I'm not sure how the digests for those could be easily encoded in shim - eg, the SbatLevel measurement is a function of the current value of SbatLevel, the payload in shim (which can be read from the .sbatlevel section) and the value of SbatPolicy. The authentication measurements depend on what shim is loading.

Yep, I think the raw data is more important than the hashes anyway, since the hashes are easily calculated once you have the raw data.

There are still some gaps where it can be tricky - eg, sometimes fixes land that make subtle changes to measurements and it's not possible to identify these externally today. Eg, https://github.com/rhboot/shim/commit/e3325f8100f5a14e0684ff80290e53975de1a5d9 made a subtle change to the format of authentication measurements in some circumstances.

I think those kind of cases could be handled by exposing a list of string "feature flags". eg that example could have a "authority-with-sig-owner" flag. If there were a PE section ".flags" that could expose a list of named feature flags.
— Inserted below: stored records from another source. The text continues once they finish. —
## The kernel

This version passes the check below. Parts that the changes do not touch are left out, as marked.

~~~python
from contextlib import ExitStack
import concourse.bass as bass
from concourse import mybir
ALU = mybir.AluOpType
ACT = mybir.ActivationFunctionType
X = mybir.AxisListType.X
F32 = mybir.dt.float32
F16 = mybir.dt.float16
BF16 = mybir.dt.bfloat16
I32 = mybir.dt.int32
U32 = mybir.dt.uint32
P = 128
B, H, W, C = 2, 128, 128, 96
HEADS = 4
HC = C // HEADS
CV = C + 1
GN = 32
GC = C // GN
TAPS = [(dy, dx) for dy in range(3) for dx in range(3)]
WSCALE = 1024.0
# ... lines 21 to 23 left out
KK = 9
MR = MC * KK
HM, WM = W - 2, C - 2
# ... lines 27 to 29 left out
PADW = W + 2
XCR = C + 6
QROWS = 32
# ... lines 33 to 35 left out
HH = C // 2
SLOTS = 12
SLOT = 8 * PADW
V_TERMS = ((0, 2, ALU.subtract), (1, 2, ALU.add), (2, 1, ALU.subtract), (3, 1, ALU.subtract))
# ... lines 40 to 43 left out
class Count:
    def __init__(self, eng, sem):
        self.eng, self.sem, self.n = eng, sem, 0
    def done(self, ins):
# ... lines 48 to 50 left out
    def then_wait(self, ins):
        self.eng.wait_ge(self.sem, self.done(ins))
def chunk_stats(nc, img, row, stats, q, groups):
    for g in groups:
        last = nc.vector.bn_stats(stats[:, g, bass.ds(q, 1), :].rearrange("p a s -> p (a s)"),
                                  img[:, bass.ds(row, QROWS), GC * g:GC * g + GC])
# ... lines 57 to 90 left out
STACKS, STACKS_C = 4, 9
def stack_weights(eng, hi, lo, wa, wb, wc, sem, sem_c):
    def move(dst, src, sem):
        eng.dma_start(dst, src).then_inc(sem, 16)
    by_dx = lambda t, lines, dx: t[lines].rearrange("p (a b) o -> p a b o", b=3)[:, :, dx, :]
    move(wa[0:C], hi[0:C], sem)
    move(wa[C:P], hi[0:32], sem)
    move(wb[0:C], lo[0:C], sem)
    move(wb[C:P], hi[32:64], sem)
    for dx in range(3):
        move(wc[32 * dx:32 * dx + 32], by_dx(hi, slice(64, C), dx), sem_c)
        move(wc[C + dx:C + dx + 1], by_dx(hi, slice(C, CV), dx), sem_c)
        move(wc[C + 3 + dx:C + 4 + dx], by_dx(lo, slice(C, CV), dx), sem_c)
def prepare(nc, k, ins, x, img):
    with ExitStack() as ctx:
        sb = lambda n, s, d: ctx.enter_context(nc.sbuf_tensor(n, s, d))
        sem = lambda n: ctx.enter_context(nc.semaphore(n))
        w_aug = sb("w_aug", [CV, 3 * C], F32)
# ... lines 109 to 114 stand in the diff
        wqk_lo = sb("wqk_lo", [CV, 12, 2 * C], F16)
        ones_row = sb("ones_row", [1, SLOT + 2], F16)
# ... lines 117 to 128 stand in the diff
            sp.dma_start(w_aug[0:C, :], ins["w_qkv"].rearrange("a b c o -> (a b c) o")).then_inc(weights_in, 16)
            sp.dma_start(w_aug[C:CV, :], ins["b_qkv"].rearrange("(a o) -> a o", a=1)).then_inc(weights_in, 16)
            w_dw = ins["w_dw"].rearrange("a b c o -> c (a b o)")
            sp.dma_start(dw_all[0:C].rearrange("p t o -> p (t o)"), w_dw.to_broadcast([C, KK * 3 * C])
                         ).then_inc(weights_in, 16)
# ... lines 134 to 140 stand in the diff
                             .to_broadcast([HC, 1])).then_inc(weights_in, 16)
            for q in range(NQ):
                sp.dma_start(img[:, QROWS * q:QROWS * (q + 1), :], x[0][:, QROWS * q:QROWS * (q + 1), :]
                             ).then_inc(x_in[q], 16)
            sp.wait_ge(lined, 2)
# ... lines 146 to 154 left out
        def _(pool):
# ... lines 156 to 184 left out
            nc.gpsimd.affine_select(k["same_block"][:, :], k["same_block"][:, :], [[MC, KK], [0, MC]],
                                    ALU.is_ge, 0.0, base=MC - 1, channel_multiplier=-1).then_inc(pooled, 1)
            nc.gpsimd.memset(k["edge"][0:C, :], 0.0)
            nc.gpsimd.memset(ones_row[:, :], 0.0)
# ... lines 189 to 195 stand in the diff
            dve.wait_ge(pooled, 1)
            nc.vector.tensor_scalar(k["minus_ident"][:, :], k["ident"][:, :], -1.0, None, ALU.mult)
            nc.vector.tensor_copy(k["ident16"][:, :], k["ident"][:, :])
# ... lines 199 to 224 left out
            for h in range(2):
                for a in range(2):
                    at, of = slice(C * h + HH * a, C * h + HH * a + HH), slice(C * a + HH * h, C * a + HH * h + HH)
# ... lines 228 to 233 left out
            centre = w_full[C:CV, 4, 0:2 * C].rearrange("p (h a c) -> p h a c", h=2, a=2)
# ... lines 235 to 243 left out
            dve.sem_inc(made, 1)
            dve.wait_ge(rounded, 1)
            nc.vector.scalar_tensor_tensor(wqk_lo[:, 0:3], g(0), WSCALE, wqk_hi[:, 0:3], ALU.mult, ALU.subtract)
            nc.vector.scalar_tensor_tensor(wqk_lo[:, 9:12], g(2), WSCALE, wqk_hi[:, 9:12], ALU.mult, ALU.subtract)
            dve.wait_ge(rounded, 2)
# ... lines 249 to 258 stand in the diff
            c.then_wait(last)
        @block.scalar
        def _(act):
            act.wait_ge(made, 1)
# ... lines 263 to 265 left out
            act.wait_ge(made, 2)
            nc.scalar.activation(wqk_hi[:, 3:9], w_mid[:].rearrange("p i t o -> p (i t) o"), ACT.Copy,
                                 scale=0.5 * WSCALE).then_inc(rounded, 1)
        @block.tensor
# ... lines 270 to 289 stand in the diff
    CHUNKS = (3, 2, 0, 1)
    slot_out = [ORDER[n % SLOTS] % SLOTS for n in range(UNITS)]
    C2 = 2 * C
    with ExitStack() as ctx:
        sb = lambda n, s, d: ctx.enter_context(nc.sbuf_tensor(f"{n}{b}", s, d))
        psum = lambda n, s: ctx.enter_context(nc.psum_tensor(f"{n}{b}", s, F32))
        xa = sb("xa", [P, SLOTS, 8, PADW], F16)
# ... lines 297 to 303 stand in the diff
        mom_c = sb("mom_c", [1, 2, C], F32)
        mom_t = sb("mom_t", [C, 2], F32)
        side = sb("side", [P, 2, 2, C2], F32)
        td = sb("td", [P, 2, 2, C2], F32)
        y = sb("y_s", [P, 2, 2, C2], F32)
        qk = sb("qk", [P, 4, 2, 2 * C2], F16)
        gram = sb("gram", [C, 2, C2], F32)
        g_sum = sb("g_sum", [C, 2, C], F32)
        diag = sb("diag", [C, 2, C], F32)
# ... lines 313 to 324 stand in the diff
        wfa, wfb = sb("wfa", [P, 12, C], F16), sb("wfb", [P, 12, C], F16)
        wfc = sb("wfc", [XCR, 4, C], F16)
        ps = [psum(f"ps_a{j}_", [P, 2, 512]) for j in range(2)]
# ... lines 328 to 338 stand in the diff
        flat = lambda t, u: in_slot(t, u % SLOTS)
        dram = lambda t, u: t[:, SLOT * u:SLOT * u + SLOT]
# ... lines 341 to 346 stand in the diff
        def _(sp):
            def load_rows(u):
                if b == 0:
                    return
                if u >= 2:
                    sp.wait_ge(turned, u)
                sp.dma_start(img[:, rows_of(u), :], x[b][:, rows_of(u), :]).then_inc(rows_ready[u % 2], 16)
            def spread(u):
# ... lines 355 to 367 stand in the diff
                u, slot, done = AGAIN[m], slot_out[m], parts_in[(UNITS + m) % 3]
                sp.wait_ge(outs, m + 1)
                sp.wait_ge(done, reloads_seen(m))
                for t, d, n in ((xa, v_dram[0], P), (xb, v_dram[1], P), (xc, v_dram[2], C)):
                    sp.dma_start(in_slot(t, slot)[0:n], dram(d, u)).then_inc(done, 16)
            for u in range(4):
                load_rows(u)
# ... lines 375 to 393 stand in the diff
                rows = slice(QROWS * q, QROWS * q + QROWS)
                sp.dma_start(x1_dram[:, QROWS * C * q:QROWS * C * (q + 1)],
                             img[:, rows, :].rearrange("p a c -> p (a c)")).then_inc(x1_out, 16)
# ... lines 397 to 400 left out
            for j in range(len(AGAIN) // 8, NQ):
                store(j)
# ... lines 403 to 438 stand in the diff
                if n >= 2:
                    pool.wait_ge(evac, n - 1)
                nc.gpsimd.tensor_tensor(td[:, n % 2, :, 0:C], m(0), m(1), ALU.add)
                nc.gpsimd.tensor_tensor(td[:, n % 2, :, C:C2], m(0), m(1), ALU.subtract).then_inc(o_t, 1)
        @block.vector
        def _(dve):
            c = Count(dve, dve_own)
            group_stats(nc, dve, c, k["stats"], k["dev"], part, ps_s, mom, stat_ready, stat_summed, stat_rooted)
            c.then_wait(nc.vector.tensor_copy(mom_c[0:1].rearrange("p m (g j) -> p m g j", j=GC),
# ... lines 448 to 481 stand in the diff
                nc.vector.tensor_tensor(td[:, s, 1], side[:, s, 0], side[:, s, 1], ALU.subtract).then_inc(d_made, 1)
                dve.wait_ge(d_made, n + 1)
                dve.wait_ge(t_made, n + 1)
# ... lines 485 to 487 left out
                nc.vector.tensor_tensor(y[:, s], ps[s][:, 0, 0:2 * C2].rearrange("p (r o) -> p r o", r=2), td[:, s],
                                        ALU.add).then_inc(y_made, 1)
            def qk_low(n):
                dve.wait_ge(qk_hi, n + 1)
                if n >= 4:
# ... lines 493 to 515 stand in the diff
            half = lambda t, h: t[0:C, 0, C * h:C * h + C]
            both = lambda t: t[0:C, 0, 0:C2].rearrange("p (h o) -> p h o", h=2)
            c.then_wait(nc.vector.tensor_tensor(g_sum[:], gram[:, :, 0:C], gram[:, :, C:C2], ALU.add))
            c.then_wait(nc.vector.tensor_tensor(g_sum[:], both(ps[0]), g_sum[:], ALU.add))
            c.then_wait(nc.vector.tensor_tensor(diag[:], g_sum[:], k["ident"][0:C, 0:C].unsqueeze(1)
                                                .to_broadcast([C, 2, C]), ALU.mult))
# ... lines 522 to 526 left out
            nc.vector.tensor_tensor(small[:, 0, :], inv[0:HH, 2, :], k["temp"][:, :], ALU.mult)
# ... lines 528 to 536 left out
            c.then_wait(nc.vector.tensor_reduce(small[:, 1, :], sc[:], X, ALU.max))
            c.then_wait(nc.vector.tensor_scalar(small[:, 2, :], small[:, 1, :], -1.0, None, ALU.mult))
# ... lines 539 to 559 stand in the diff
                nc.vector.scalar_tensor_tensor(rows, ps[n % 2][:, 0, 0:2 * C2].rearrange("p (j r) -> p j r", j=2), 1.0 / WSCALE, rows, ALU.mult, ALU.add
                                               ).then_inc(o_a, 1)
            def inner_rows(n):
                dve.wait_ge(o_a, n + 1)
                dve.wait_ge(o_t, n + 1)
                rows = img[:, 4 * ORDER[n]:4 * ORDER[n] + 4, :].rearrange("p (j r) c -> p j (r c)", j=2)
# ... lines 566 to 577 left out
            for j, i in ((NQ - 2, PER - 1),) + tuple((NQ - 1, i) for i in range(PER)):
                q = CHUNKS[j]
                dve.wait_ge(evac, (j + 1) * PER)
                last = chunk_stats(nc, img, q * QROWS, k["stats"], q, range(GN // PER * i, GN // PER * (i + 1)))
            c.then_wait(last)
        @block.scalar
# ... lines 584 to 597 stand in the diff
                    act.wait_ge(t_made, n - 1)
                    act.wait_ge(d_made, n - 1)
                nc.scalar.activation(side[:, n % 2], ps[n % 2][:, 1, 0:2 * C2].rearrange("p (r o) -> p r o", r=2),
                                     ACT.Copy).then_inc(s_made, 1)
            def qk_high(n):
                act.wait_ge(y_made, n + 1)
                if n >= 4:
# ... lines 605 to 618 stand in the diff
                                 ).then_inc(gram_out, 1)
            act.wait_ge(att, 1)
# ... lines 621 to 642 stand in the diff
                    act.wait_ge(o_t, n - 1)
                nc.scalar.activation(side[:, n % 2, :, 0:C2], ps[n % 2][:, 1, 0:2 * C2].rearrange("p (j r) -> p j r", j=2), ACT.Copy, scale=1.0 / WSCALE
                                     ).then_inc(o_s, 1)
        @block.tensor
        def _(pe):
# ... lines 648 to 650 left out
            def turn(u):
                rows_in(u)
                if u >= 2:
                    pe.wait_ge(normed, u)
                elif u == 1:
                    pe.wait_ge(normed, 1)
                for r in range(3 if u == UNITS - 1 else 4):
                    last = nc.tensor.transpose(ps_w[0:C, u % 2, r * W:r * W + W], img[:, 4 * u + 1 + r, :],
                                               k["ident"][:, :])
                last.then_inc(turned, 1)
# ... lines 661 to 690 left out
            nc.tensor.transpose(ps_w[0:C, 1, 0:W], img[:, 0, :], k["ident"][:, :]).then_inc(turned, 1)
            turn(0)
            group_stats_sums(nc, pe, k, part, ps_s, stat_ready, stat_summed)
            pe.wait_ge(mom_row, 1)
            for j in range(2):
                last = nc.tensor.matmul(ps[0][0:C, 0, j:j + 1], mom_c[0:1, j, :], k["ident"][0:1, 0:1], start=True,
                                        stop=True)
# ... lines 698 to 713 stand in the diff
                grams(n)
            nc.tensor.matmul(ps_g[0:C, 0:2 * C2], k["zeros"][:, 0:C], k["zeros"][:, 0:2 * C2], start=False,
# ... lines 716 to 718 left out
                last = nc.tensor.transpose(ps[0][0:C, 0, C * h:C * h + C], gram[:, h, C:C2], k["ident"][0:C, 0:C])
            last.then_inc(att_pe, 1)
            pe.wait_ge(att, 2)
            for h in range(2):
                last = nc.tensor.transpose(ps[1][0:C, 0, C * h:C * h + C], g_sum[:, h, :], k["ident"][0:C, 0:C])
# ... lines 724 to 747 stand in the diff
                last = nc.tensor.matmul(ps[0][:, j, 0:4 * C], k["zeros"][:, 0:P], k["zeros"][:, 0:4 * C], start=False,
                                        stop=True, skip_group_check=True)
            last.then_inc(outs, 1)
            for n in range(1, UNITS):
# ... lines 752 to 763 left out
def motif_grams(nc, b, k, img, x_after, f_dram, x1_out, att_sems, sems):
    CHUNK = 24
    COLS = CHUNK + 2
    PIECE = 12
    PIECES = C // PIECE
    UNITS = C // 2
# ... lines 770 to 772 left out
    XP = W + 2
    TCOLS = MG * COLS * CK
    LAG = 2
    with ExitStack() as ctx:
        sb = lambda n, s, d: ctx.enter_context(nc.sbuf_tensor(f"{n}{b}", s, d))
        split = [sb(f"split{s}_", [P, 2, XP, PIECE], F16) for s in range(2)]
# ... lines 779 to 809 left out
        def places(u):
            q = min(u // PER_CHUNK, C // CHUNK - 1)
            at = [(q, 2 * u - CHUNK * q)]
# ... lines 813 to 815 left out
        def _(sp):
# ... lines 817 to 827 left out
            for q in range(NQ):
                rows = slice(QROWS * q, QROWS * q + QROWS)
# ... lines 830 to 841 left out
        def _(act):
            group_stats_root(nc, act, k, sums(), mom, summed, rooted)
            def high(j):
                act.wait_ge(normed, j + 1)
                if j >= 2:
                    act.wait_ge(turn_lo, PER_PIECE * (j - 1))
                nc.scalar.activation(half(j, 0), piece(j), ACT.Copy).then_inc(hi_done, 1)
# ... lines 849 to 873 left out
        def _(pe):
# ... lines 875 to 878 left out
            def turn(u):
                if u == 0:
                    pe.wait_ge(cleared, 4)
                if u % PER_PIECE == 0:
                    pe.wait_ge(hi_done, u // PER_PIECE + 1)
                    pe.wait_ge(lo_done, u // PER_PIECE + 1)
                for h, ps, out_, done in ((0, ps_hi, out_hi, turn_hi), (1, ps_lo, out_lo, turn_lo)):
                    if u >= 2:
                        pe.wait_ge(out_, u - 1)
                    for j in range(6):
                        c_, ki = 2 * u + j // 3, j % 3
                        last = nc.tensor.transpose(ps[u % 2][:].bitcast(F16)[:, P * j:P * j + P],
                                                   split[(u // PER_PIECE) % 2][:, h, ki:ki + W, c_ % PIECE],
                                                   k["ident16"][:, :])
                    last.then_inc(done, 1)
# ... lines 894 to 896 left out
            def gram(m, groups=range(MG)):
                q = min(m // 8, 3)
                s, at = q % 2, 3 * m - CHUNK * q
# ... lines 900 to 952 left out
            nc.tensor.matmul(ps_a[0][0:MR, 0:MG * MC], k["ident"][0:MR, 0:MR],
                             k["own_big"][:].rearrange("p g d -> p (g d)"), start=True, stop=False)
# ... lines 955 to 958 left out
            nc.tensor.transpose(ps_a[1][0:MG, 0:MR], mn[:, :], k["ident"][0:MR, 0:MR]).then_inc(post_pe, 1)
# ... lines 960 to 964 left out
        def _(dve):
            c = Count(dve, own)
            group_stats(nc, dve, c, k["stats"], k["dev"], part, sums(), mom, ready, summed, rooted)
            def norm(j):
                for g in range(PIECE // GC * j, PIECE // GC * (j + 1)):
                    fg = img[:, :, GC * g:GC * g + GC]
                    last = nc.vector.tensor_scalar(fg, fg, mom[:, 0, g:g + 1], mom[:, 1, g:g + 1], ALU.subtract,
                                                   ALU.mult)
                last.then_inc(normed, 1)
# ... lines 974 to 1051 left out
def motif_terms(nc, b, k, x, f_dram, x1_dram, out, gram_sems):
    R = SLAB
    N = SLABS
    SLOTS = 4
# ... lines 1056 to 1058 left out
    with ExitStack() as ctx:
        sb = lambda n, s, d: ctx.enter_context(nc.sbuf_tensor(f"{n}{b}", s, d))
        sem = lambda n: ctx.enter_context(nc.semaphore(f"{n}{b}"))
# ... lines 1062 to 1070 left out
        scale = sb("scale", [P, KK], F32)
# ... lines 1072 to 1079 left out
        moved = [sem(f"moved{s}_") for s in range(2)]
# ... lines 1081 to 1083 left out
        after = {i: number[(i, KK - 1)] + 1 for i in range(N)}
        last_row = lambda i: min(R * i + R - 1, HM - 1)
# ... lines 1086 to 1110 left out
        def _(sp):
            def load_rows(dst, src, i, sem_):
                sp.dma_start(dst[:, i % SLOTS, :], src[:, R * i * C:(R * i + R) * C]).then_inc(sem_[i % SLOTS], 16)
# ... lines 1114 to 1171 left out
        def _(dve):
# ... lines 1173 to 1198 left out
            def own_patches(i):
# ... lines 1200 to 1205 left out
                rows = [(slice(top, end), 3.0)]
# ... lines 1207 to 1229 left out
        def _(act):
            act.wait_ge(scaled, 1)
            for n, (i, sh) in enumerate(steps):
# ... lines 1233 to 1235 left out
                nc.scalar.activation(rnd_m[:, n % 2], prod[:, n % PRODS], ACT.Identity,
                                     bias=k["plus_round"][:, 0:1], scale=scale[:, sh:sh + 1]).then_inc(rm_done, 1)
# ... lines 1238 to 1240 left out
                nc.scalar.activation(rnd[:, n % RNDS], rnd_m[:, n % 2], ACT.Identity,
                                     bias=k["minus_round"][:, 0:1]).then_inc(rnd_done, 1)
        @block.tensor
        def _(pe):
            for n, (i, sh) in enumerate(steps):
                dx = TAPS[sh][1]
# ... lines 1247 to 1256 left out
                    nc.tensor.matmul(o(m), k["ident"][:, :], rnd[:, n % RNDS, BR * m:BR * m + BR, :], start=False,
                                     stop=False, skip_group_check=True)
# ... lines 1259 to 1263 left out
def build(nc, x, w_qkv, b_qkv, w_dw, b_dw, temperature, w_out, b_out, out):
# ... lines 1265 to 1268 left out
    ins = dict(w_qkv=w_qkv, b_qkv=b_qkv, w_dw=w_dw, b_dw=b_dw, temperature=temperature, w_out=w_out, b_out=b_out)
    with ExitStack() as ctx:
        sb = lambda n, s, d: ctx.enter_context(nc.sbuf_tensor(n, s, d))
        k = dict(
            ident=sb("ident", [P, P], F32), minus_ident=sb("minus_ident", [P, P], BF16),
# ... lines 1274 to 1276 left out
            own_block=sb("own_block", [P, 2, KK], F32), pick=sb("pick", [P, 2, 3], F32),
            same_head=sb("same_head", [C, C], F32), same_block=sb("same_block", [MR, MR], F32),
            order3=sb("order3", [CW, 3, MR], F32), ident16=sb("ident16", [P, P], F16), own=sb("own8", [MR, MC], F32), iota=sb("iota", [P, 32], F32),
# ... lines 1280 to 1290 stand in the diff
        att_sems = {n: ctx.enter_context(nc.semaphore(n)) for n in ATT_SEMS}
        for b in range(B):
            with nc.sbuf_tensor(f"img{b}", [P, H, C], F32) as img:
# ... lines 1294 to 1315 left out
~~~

Any time the code does something that alters the measurements, add another flag. Apps that need to predict shim PCRs can look for the flags and alter their logic accordingly

vittyvk commented 11 months ago

Shim only measures SbatLevel and the CAs used for authenticating things it loads to PCR7, and it's already largely possible to predict these values from a particular shim binary using the information available in the .vendor_cert and .sbatlevel sections. That's what we're doing on Ubuntu Core (although we don't yet parse .sbatlevel) - using those sections and the contents of db, it is possible to compute the values that shim will measure when it starts and when it authenticates other signed binaries.

Ah, I missed that there were already separate PE sections for this data, thanks for pointing that out.

Indeed, I missed

commit 0eb07e11b20680200d3ce9c5bc59299121a75388
Author: Chris Coulson <chris.coulson@canonical.com>
Date:   Tue May 31 22:21:26 2022 +0100

    Make SBAT variable payload introspectable

as it is only in shim-15.7 but both Fedora and RHEL I've checked ship 15.6. I'll close this for now as it seems we already have the information available.